Mammography is still the most effective procedure for early diagnosis of breast cancer. Computer-aided Diagnosis (CAD) systems can be very helpful in this direction and an assistance tool for radiologists to recognize abnormal and normal regions of interest in digital mammograms faster than traditional screening program. In this paper, we propose a new method for breast cancer recognition of all types of lesions in digital mammograms using multimodal features in a quaternionic representation. The proposed method consists of two steps: First, a feature extraction module utilizes two dimensional discrete transforms based on ART, Shapelets and Gabor filters to extract low-level visual descriptors of ROS. In addition, semantic mammogram information provided by radiologists, is encoded into a 16-bit length word used as high-level feature vector.
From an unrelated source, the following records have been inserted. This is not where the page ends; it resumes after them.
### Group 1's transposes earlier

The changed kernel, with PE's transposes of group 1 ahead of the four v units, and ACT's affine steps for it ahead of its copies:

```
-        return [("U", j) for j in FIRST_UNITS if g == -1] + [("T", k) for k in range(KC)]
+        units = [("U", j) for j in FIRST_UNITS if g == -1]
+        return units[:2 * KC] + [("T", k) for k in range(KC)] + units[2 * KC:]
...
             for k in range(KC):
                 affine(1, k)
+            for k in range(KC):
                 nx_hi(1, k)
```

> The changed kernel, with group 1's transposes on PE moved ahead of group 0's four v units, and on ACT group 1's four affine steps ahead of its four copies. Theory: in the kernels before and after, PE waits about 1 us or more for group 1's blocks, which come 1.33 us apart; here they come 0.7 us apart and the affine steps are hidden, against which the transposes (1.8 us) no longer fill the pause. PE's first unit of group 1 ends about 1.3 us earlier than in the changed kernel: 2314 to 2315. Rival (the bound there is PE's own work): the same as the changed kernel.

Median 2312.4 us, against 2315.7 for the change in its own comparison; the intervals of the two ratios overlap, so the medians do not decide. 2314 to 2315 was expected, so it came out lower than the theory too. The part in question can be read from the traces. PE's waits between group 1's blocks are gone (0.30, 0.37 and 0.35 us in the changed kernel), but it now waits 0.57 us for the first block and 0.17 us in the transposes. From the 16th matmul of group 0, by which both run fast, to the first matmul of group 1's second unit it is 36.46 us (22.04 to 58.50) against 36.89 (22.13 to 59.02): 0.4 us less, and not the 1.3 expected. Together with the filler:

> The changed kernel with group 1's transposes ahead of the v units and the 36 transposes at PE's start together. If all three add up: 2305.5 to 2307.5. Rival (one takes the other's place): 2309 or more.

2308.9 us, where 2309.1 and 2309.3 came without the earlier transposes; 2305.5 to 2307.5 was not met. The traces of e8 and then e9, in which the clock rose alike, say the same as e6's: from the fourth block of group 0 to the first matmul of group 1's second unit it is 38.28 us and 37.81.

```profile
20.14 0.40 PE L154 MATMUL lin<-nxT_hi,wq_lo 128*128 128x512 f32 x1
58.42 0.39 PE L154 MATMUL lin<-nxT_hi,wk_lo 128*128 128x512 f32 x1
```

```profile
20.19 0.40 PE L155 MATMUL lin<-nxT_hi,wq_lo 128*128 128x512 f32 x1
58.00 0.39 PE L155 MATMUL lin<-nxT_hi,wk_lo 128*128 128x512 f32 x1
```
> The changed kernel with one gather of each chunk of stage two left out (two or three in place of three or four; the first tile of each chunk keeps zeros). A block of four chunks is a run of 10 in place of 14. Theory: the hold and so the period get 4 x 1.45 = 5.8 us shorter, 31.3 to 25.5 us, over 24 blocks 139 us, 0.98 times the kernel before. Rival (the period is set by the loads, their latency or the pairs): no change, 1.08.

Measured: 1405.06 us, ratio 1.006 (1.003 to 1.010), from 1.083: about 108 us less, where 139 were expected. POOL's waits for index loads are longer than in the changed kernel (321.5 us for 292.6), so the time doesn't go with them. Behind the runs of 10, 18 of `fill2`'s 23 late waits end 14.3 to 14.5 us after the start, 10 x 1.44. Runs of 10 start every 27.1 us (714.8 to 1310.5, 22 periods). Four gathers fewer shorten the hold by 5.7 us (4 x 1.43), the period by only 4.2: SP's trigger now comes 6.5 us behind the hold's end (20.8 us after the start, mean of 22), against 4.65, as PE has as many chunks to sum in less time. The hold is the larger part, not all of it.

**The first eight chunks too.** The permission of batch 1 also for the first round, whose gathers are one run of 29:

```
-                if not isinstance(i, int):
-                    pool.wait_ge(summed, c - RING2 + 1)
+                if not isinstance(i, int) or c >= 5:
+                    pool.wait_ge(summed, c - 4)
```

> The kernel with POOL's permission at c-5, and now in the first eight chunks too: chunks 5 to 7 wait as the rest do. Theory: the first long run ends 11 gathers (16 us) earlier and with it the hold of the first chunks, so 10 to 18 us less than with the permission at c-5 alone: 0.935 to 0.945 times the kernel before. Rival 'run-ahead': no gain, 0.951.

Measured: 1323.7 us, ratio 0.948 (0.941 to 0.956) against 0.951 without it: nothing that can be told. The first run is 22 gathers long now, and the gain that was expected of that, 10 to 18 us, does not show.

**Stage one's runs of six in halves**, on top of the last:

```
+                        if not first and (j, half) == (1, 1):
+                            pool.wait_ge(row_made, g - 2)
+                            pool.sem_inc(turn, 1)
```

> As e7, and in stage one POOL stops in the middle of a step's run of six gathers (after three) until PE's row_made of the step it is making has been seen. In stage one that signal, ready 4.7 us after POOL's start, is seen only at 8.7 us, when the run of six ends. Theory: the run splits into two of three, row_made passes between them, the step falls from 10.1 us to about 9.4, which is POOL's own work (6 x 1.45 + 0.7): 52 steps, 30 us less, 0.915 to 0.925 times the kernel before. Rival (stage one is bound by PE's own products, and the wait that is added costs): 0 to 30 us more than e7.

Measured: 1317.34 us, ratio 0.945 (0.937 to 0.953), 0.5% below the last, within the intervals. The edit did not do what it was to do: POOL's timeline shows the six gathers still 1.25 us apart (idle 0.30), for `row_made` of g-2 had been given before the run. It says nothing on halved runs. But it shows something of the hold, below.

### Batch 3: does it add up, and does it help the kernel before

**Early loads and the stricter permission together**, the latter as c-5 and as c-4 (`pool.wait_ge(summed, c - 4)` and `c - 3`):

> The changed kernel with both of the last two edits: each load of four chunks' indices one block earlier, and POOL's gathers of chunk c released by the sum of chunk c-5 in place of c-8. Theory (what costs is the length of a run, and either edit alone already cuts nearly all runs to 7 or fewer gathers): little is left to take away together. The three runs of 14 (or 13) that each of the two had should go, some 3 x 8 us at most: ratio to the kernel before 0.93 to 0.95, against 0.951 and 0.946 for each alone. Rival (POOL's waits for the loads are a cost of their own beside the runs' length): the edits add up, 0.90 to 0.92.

All multimodal features are fused in a compact quaternionic representation prior to their presentation to the classification module in the second step. For the classification task, ROSs are diagnosed using trained Support-Vector-Machines (SVMs). The proposed method is evaluated on regions taken from the DDSM database. The proposed feature set achieves a mean accuracy of 87.22% (±2.678) and AUC = 0.98, that is 34% higher than using only visual descriptors, proving the significant information that semantic descriptors contain.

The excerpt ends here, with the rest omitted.